Gespräch mit der Deutschen Bahn geplant.

Frankfurt am Main / Mainz (kobinet) Nach der Kritik von Marita Boos-Waidosch über den Abzug des Ein- und Ausstiegsservice am ICE-Bahnhof Montabaur hat Ellen Engel von der Deutschen Bahn sofort reagiert und Kontakt mit dem rheinland-pfälzischen Behindertenbeauftragten aufgenommen. Demnächst sollen intensive Gespräche über die Organisation des Service in Rheinland-Pfalz geführt werden.

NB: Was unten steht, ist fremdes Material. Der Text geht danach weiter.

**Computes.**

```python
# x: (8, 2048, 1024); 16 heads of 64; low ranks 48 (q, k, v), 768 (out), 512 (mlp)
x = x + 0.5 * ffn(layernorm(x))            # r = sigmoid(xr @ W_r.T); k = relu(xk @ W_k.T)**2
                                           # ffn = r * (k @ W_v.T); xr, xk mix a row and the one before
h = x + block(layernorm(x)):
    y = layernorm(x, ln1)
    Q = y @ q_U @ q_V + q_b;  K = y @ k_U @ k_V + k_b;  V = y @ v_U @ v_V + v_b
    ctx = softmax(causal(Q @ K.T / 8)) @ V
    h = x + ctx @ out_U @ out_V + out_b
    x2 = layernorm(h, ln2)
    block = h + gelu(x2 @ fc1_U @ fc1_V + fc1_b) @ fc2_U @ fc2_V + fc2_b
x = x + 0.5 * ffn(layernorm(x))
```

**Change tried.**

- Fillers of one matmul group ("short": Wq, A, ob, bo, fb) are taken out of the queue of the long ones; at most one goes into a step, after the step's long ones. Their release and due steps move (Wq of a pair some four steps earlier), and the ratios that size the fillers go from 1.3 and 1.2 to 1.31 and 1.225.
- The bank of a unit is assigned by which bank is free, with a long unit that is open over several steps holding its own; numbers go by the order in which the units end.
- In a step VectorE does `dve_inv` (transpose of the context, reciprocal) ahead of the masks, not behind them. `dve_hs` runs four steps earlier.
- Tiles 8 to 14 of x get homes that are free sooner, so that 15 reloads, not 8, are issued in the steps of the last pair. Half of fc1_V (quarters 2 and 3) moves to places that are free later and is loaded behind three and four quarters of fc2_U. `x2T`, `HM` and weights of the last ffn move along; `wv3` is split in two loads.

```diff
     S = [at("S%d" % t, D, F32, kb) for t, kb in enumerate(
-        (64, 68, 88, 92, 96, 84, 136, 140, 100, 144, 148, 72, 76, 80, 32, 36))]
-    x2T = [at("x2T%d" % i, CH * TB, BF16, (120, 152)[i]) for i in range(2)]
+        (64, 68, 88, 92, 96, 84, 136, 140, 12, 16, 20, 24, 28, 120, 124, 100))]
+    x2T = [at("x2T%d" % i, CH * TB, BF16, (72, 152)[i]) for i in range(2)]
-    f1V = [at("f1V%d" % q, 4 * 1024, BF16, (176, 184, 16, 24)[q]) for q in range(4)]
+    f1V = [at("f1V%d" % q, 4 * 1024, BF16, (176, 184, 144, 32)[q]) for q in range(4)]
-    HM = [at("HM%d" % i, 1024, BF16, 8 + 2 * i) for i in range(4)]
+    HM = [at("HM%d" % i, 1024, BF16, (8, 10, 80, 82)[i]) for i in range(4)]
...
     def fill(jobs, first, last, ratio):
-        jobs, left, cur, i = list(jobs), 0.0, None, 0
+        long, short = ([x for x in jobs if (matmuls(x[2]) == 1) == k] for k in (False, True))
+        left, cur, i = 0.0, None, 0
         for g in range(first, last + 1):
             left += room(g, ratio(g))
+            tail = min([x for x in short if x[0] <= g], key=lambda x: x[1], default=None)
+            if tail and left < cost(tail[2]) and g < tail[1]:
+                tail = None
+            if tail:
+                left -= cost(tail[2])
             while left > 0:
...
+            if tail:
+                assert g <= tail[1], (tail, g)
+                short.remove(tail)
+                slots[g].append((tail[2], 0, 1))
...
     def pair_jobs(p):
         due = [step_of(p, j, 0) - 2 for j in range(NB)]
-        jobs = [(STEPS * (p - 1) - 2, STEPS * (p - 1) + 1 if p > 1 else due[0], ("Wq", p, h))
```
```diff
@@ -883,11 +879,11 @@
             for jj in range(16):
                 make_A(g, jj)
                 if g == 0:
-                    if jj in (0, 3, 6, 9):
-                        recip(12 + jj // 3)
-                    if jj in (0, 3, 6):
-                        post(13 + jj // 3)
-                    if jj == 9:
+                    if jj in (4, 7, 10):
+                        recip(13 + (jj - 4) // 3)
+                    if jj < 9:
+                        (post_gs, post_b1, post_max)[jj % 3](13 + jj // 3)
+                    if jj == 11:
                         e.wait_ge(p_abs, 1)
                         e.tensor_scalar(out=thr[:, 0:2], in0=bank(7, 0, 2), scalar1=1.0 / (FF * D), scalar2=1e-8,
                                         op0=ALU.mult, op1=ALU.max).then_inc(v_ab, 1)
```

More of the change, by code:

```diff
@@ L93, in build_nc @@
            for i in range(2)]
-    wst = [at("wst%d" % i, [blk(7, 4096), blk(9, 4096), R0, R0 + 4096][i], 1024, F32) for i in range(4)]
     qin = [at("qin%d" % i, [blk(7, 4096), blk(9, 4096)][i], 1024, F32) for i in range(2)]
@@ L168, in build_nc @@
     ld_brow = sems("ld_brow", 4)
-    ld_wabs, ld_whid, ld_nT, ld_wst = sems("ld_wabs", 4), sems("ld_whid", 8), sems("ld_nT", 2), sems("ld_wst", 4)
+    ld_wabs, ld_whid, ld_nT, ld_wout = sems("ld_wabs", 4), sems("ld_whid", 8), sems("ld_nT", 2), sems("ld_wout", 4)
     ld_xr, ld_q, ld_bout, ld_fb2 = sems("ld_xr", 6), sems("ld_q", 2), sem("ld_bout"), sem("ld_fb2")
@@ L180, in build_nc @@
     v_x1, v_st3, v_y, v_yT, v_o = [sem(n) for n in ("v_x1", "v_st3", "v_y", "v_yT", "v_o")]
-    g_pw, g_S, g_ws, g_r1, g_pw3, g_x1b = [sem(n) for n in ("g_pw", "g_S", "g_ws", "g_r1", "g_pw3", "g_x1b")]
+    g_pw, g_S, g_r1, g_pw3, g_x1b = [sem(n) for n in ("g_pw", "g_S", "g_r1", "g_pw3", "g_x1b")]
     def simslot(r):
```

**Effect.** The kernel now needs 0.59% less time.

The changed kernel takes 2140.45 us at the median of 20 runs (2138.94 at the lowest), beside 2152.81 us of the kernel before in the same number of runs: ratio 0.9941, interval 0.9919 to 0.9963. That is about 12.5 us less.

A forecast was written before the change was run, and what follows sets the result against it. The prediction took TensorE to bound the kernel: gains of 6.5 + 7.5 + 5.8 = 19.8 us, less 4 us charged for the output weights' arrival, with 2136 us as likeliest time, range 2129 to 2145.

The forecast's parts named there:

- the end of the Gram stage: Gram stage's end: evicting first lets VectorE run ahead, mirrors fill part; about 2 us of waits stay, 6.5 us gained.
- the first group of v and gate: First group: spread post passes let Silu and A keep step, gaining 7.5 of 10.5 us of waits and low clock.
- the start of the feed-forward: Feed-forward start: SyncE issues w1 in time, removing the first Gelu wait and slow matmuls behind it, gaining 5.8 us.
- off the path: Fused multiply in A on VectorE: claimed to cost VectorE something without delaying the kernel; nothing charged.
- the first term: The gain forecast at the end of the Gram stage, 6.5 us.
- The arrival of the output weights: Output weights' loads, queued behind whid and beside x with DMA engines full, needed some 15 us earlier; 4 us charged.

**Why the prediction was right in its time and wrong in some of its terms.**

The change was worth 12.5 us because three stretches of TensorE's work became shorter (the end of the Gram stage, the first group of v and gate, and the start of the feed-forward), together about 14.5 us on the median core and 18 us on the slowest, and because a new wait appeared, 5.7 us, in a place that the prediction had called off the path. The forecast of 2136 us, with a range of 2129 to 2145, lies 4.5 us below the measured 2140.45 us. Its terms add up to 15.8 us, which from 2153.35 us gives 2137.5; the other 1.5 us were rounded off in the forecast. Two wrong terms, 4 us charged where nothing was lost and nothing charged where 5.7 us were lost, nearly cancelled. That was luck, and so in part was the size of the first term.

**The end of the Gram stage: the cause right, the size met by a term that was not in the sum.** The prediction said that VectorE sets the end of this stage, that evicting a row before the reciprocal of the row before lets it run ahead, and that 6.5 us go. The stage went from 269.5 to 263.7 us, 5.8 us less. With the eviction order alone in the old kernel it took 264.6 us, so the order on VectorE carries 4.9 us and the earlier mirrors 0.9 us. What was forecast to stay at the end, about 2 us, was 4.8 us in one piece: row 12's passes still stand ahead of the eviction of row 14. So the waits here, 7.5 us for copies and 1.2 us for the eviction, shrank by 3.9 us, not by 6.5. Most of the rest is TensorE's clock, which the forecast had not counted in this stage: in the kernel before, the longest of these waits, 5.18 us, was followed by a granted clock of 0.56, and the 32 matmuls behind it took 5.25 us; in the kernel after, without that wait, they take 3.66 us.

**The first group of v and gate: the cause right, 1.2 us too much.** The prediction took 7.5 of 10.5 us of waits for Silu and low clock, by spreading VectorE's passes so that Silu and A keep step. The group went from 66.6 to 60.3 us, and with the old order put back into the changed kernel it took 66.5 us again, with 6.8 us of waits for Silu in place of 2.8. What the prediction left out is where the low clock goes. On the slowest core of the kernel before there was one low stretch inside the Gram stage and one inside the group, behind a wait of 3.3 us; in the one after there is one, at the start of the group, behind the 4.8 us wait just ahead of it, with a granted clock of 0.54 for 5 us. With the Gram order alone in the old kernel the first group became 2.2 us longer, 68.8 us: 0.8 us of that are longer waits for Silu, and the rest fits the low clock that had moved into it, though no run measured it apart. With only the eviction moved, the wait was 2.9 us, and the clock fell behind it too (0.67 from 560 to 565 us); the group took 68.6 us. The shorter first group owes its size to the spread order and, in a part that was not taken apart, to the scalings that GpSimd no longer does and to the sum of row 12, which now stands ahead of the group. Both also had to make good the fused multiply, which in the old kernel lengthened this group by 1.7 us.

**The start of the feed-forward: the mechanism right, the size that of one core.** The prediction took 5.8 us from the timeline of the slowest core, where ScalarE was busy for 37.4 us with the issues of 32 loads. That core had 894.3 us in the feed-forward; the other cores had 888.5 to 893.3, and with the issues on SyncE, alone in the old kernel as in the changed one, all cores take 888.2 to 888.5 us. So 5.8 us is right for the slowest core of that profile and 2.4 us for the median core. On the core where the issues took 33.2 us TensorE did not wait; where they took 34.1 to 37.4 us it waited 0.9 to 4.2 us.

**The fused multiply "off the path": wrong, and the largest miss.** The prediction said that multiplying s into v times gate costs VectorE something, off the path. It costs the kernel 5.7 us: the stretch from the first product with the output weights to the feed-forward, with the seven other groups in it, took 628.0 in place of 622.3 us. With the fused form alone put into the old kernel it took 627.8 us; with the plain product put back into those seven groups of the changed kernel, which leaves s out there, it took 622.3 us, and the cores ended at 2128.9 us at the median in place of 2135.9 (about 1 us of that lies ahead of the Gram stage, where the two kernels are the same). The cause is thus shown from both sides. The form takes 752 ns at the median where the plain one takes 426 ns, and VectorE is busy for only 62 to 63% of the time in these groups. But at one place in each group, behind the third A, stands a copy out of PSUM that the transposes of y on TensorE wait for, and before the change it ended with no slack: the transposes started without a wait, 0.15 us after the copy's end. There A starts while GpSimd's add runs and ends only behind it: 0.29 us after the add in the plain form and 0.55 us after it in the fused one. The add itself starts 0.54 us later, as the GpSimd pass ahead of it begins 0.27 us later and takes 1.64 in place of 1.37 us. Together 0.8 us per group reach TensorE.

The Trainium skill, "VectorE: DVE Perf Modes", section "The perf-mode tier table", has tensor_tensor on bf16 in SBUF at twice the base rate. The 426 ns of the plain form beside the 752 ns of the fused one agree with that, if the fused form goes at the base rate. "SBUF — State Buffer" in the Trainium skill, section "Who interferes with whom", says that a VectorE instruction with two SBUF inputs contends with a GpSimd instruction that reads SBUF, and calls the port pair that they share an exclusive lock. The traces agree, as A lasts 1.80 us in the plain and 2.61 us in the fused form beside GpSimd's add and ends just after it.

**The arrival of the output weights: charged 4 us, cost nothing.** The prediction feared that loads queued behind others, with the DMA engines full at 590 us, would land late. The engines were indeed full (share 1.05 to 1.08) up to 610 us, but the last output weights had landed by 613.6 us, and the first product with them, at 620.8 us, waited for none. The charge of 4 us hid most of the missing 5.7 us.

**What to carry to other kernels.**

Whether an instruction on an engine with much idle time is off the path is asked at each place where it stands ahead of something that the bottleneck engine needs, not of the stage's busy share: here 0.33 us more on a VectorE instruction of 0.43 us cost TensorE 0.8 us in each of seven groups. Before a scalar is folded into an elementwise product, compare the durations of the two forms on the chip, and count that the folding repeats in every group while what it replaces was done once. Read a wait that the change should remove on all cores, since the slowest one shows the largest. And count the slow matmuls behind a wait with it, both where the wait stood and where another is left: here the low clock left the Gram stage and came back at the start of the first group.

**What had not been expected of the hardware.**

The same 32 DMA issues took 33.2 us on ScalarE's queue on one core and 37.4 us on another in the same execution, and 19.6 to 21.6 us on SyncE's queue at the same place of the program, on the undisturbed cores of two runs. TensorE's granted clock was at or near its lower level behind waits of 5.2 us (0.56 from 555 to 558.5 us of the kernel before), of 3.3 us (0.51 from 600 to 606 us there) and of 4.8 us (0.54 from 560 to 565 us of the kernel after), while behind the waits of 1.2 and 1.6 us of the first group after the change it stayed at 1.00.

Nachdem die einen Elektrorollstuhl nutzende Behindertenbeauftragte von Mainz, Marita Boos-Waidosch, aufgrund des fehlenden Ein- und Ausstiegsservice der Deutschen Bahn nicht an einer Podiumsdiskussion in Montabaur teilnehmen konnte, hatte der Behindertenbeauftragte von Rheinland-Pfalz, Ottmar Miles-Paul, dies bei der Veranstaltung aufgegriffen und versprochen, nachzuhaken. (Siehe kobinet-nachrichten vom 15.8.) Bevor dieser jedoch dazu kam, Kontakt mit Ellen Engel, der Behindertenbeauftragten der Deutschen Bahn aufzunehmen, hatte diese bereits die kobinet-nachrichten gelesen und den Sachverhalt an den rheinland-pfälzischen Behindertenbeauftragten gemailt. "Das war ein echter Service, denn bevor ich überhaupt dazu kam, eine Mail an Frau Engel zu schicken hatte ich schon die Antwort. Das erlebt man auch nicht oft", so Ottmar Miles-Paul. Der Sachverhalt selbst gestaltet sich allerdings nicht so positiv. Denn nach Aussage von Ellen Engel handelt es sich beim ICE-Bahnhof in Montabaur um einen Bahnhof, der nach der Kategorie 3 eingestuft ist, also nicht die höchsten Prioritäten genießt. Dies habe sich auch bei den Nachfragen für den Ein- und Ausstiegsservice in der Vergangenheit gezeigt, denn diese wären äußerst gering gewesen. Nach Abzug der Service habe es eine Übergangsregelung mit einem Kooperationspartner gegeben, doch auch dafür sei die Nachfrage zu gering gewesen.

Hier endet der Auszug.